I have a generator that I am trying to put into a tf.data.dataset.
def static_syn_batch_generator(
total_size: int, batch_size: int, start_random_seed:int=0,
fg_seeds_ss:SampleSet=None, bg_seeds_ss:SampleSet=None, target_level:str="Isotope"):
static_syn = StaticSynthesizer(
samples_per_seed = 10, # will be updated in generator
snr_function ="log10",
random_state = 0 # will be updated in generator
)
static_syn.random_state = start_random_seed
samples_per_seed = math.ceil(batch_size/(len(fg_seeds_ss)*len(bg_seeds_ss)))
# print(f"static_syn.samples_per_seed={static_syn.samples_per_seed}")
# print(f"static_syn.random_state={static_syn.random_state}")
counter = 0
for i in range(total_size):
# Regenerate for each batch
if counter%batch_size == 0: # Regen data for every batch
fg, bg, gross = static_syn.generate(fg_seeds_ss=fg_seeds_ss, bg_seeds_ss=bg_seeds_ss)
fg_sources_cont_df = fg.sources.groupby(axis=1, level=target_level).sum()
bg_sources_cont_df = bg.sources.groupby(axis=1, level=target_level).sum()
gross_sources_cont_df = gross.sources.groupby(axis=1, level=target_level).sum()
static_syn.random_state += 1
print(static_syn.random_state)
# print(f"static_syn.samples_per_seed={static_syn.samples_per_seed}")
# print(f"static_syn.random_state={static_syn.random_state}")
fg_X = fg.spectra.values[i%batch_size]
fg_y = fg_sources_cont_df.values[i%batch_size].astype(float)
bg_X = bg.spectra.values[i%batch_size]
bg_y = bg_sources_cont_df.values[i%batch_size].astype(float)

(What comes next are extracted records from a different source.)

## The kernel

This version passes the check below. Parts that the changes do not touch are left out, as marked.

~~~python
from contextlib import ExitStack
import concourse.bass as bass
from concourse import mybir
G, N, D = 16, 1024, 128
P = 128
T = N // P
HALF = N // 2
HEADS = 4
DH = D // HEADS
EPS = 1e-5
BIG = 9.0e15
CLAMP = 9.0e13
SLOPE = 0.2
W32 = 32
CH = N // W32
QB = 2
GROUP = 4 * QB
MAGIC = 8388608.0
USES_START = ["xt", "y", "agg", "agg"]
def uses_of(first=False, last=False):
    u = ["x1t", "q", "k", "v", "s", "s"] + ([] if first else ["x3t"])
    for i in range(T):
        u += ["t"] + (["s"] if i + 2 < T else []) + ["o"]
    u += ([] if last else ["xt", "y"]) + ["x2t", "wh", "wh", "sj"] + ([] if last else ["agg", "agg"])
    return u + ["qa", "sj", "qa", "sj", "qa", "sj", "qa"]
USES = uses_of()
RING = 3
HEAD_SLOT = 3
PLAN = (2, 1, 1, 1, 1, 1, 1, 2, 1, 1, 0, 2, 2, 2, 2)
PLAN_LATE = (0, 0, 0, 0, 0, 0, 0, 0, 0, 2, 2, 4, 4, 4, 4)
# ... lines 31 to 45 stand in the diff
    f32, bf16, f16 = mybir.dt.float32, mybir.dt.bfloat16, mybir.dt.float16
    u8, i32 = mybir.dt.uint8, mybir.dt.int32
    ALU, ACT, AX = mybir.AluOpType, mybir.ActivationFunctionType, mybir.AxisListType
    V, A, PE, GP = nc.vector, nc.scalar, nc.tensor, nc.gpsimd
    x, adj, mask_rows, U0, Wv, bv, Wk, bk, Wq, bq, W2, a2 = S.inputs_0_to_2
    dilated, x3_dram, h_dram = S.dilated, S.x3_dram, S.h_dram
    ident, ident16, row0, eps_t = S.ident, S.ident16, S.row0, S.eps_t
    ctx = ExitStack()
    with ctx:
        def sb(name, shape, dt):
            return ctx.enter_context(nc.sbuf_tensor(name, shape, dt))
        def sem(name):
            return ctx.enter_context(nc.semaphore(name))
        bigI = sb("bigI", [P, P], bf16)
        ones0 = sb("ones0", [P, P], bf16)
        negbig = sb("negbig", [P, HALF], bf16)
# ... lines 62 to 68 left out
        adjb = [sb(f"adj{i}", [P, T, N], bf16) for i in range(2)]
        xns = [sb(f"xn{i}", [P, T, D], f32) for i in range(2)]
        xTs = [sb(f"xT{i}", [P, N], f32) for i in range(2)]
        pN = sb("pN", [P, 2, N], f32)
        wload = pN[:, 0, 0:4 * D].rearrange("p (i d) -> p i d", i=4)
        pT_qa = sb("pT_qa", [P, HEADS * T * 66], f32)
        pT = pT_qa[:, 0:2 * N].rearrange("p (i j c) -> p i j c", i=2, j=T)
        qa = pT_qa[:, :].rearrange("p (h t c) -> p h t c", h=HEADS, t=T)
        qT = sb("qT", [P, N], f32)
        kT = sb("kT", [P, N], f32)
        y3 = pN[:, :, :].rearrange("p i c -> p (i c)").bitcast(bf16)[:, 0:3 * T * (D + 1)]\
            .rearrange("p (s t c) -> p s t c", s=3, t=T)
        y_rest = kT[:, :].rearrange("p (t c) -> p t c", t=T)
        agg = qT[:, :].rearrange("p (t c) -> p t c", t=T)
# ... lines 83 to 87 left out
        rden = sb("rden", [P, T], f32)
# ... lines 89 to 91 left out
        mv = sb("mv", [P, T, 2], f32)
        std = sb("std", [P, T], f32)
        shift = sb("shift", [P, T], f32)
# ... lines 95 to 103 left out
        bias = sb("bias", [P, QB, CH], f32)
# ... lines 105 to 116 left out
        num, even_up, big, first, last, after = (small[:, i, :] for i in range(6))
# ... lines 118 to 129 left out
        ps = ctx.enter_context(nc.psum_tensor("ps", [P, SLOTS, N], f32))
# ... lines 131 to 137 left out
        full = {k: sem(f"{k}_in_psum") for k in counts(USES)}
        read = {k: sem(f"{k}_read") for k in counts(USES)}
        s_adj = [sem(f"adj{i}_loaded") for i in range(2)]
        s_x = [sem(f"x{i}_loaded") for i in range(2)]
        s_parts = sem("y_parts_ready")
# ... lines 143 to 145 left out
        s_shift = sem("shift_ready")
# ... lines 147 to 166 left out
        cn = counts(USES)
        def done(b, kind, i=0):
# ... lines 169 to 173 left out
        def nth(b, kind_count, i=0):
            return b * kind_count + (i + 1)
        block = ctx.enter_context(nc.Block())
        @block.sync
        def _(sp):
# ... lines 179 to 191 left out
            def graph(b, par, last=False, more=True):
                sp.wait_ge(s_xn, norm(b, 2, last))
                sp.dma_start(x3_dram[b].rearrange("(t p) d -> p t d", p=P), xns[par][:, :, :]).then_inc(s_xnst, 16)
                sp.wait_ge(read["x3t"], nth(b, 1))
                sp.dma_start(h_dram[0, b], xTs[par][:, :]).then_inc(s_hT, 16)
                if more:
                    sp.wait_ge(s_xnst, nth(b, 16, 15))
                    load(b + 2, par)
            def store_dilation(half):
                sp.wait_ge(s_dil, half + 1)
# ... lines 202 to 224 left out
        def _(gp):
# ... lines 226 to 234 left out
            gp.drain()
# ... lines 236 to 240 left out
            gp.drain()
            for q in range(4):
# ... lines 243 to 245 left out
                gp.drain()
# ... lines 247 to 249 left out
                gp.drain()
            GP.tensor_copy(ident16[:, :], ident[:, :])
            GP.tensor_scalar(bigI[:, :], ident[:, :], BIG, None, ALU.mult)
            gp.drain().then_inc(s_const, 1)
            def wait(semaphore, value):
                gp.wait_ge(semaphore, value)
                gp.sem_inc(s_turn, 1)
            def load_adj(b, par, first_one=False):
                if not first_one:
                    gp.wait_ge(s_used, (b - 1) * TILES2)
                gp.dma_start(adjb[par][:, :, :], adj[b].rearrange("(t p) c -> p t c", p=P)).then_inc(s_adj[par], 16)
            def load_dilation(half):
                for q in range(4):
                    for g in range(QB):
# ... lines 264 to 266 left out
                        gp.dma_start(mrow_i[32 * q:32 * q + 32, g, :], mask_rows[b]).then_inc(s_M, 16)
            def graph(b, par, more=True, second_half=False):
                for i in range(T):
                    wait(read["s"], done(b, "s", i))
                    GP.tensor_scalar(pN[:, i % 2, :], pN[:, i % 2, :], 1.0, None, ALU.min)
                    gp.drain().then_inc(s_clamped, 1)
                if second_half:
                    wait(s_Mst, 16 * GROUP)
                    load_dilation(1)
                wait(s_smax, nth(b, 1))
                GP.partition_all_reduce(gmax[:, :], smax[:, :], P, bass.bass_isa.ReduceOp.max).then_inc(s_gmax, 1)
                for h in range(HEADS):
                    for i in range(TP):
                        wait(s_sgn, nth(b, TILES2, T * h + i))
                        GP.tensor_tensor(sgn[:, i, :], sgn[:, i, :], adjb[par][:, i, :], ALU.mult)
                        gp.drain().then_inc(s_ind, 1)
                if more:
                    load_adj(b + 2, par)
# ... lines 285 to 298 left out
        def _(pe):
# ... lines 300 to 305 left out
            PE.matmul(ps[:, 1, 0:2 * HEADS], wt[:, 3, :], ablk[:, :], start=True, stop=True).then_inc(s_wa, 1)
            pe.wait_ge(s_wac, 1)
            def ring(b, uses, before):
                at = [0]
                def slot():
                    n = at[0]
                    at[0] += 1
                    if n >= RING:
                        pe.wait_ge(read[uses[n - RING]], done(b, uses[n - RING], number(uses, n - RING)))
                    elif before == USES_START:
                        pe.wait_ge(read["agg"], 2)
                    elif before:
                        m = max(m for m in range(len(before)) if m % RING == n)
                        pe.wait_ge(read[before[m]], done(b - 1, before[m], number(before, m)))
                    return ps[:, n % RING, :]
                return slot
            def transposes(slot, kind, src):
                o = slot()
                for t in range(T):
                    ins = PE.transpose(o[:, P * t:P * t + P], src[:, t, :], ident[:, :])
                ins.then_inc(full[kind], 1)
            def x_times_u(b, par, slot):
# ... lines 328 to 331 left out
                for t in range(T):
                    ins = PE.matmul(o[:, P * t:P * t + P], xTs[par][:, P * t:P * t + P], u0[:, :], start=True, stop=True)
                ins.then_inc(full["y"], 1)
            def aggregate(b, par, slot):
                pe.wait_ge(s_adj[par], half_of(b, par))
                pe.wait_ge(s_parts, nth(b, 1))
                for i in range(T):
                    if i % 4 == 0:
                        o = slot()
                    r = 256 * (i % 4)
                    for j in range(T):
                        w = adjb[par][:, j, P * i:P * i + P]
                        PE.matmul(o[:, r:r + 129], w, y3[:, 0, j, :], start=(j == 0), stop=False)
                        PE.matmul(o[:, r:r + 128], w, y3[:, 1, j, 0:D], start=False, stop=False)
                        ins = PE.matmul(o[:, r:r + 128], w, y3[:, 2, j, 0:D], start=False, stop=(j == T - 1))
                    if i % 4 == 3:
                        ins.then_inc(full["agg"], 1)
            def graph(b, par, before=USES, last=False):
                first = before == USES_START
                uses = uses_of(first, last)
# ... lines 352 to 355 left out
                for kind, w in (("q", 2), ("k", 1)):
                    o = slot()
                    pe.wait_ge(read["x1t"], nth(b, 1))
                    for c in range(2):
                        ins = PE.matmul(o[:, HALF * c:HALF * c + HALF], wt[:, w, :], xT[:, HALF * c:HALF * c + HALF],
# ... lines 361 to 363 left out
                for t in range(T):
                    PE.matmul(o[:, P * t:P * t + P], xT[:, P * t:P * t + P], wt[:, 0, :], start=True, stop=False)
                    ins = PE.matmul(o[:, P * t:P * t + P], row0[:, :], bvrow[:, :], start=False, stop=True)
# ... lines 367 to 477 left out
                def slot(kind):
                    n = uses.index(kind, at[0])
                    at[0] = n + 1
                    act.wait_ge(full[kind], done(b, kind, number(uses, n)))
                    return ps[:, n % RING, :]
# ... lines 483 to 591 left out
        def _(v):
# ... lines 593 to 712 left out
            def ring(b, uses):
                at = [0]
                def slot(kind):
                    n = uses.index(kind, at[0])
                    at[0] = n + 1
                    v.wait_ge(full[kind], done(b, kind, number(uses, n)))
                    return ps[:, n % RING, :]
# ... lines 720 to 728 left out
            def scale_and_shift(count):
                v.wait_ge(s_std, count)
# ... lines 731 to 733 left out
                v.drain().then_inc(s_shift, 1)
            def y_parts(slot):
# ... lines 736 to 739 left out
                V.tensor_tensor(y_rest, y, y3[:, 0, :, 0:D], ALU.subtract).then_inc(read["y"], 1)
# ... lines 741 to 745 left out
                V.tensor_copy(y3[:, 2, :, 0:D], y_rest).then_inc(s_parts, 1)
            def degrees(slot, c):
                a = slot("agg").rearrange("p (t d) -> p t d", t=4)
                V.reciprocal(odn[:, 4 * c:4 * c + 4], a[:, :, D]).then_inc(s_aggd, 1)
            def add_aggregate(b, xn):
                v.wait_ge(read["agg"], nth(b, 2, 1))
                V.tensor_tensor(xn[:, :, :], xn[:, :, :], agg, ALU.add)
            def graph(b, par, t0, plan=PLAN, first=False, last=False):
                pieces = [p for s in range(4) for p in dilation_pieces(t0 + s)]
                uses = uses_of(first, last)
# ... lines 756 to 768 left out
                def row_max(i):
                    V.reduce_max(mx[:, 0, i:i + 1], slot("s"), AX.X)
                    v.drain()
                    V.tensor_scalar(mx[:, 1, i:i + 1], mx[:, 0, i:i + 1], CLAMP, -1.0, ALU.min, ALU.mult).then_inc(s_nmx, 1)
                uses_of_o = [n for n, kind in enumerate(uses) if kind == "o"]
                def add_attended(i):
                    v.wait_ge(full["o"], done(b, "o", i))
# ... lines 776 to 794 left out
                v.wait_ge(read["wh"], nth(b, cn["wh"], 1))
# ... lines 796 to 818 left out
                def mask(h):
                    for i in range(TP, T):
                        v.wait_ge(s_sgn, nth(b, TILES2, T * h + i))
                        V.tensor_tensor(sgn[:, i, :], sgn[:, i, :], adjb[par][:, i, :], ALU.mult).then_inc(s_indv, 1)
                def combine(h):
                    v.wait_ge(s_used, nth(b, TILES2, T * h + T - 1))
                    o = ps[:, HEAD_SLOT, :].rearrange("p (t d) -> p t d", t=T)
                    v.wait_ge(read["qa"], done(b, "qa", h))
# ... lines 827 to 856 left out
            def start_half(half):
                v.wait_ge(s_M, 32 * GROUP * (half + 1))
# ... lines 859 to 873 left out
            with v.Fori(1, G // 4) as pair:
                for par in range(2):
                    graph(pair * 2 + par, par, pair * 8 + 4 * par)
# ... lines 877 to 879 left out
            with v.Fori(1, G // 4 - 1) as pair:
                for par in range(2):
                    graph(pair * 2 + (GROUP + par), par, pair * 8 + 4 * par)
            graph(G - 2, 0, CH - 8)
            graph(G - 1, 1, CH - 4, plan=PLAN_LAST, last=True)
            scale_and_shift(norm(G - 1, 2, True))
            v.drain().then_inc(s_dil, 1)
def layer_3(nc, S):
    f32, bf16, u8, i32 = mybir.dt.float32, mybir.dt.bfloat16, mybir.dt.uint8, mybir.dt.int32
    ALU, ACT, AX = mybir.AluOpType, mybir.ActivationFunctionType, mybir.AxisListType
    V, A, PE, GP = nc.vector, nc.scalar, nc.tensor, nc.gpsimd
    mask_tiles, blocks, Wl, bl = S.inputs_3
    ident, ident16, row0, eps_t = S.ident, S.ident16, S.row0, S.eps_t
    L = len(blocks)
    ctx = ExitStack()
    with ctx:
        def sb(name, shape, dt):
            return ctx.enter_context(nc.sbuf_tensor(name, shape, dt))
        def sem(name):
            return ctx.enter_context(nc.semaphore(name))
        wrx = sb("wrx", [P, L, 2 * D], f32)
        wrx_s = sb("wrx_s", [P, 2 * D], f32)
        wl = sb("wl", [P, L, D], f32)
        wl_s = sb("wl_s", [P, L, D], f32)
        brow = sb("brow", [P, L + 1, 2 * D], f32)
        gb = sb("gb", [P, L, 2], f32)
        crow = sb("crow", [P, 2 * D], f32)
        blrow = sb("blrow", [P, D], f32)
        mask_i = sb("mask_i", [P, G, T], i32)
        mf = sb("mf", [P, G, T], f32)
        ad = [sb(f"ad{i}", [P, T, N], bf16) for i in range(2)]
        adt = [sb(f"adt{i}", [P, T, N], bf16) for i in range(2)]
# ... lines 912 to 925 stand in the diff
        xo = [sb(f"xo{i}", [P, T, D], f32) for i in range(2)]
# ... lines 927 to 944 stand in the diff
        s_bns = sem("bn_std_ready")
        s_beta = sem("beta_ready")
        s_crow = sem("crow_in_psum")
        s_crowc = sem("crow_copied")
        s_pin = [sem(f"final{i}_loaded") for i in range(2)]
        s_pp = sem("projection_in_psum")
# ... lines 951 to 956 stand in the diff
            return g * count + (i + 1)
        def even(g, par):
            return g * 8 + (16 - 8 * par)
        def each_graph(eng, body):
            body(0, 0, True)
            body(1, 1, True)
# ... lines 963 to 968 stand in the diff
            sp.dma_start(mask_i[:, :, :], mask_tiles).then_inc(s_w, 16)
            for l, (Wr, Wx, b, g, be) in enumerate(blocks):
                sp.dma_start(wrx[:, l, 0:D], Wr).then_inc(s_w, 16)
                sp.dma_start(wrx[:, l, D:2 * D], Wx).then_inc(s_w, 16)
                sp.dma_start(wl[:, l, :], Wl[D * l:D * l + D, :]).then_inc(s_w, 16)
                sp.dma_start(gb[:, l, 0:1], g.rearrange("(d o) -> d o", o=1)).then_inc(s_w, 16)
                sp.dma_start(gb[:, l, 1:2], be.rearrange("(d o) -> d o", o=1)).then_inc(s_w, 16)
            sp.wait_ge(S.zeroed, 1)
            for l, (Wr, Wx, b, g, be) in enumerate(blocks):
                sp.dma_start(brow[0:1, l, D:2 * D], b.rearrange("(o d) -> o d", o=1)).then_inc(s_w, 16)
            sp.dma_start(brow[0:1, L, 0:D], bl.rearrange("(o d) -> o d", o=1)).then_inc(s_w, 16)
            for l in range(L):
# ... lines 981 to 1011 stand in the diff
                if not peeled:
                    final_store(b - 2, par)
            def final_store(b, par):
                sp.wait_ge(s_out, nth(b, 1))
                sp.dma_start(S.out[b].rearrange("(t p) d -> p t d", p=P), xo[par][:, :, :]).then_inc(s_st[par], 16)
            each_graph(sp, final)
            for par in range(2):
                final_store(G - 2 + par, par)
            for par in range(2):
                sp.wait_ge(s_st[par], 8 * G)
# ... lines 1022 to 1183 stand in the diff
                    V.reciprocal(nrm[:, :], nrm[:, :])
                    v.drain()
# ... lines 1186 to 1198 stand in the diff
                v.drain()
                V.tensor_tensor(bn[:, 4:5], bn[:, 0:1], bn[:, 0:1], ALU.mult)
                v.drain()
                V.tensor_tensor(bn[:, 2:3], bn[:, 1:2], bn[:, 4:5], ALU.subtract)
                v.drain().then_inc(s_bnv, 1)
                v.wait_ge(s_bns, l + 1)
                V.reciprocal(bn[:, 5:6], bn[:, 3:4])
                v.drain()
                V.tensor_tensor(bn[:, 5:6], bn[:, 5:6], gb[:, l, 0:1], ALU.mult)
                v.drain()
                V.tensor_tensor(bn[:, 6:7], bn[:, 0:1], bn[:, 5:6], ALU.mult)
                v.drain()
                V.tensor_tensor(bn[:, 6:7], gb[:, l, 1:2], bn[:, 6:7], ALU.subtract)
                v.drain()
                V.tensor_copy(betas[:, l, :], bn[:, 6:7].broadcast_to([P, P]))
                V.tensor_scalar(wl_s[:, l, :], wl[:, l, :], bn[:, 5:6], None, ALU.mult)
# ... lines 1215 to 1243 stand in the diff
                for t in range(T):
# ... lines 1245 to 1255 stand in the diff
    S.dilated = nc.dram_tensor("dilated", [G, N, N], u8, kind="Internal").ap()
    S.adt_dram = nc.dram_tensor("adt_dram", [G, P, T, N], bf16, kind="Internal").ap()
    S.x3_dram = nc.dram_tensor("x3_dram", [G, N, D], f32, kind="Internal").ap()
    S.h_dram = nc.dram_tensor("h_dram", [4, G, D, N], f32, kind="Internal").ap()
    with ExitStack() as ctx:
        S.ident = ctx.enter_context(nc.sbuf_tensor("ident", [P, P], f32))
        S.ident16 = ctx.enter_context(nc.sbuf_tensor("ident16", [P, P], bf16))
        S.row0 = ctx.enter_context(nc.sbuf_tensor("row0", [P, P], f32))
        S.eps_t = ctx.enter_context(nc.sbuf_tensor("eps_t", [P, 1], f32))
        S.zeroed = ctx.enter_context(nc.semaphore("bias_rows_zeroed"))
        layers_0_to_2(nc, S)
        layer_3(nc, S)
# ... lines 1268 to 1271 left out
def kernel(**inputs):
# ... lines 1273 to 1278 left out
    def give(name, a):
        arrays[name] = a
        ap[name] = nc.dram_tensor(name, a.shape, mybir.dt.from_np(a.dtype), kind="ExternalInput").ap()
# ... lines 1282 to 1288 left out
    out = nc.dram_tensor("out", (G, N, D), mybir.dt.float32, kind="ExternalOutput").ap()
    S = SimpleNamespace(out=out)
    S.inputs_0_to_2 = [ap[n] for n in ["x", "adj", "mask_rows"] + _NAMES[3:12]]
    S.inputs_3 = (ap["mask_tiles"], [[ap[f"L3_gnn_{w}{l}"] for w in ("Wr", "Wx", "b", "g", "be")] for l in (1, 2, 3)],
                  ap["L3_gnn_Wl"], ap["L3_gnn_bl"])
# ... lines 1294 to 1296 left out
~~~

gross_X = gross.spectra.values[i%batch_size]
gross_y = gross_sources_cont_df.values[i%batch_size].astype(float)
yield (fg_X, fg_y), (bg_X, bg_y), (gross_X, gross_y)
counter += 1
When running by hand it works and takes 6 seconds to output and compare two instances of the generator (to makes sure random seeding is working):
total_size = 10
batch_size = 2
batch_gen = static_syn_batch_generator(total_size, batch_size, start_random_seed=0, fg_seeds_ss=fg_seeds_ss, bg_seeds_ss=bg_seeds_ss)
fg0 = []
bg0 =[]
gross0 = []
for i, ((fg_X, fg_y), (bg_X, bg_Y), (gross_X, gross_y)) in enumerate(batch_gen):
fg0.append(fg_X)
bg0.append(bg_X)
gross0.append(gross_X)
print(f"len of fg0: {len(fg0)}")
print(f"len of bg0: {len(bg0)}")
print(f"len of gross0: {len(gross0)}")
batch_gen = static_syn_batch_generator(total_size, batch_size, start_random_seed=0, fg_seeds_ss=fg_seeds_ss, bg_seeds_ss=bg_seeds_ss)
fg1 = []
bg1 =[]
gross1 = []
for i, ((fg_X, fg_y), (bg_X, bg_y), (gross_X, gross_y)) in enumerate(batch_gen):
fg1.append(fg_X)
bg1.append(bg_X)
gross1.append(gross_X)
print(f"len of fg1: {len(fg1)}")
print(f"len of bg1: {len(bg1)}")
print(f"len of gross1: {len(gross1)}")
assert np.array_equal(fg0, fg1)
assert np.array_equal(bg0, bg1)
assert np.array_equal(gross0, gross1)
However, when I try to instantiate a tf.data.Dataset.from_generator it takes forever to initalize (actually don't know if it finishes, on minute 15 currently).
fg_seeds_ss, bg_seeds_ss = get_dummy_seeds().split_fg_and_bg()
total_samples = 10
batch_size = 2
start_random_seed = 0
#TODO: TAKES FOREVER
dataset = tf.data.Dataset.from_generator(
generator=static_syn_batch_generator,
args=(total_samples, batch_size, start_random_seed, fg_seeds_ss, bg_seeds_ss, "Isotope"),
output_types=((tf.float32, tf.float32),(tf.float32, tf.float32),(tf.float32, tf.float32))
)
Anyone have any suggestions or see what I am doing wrong?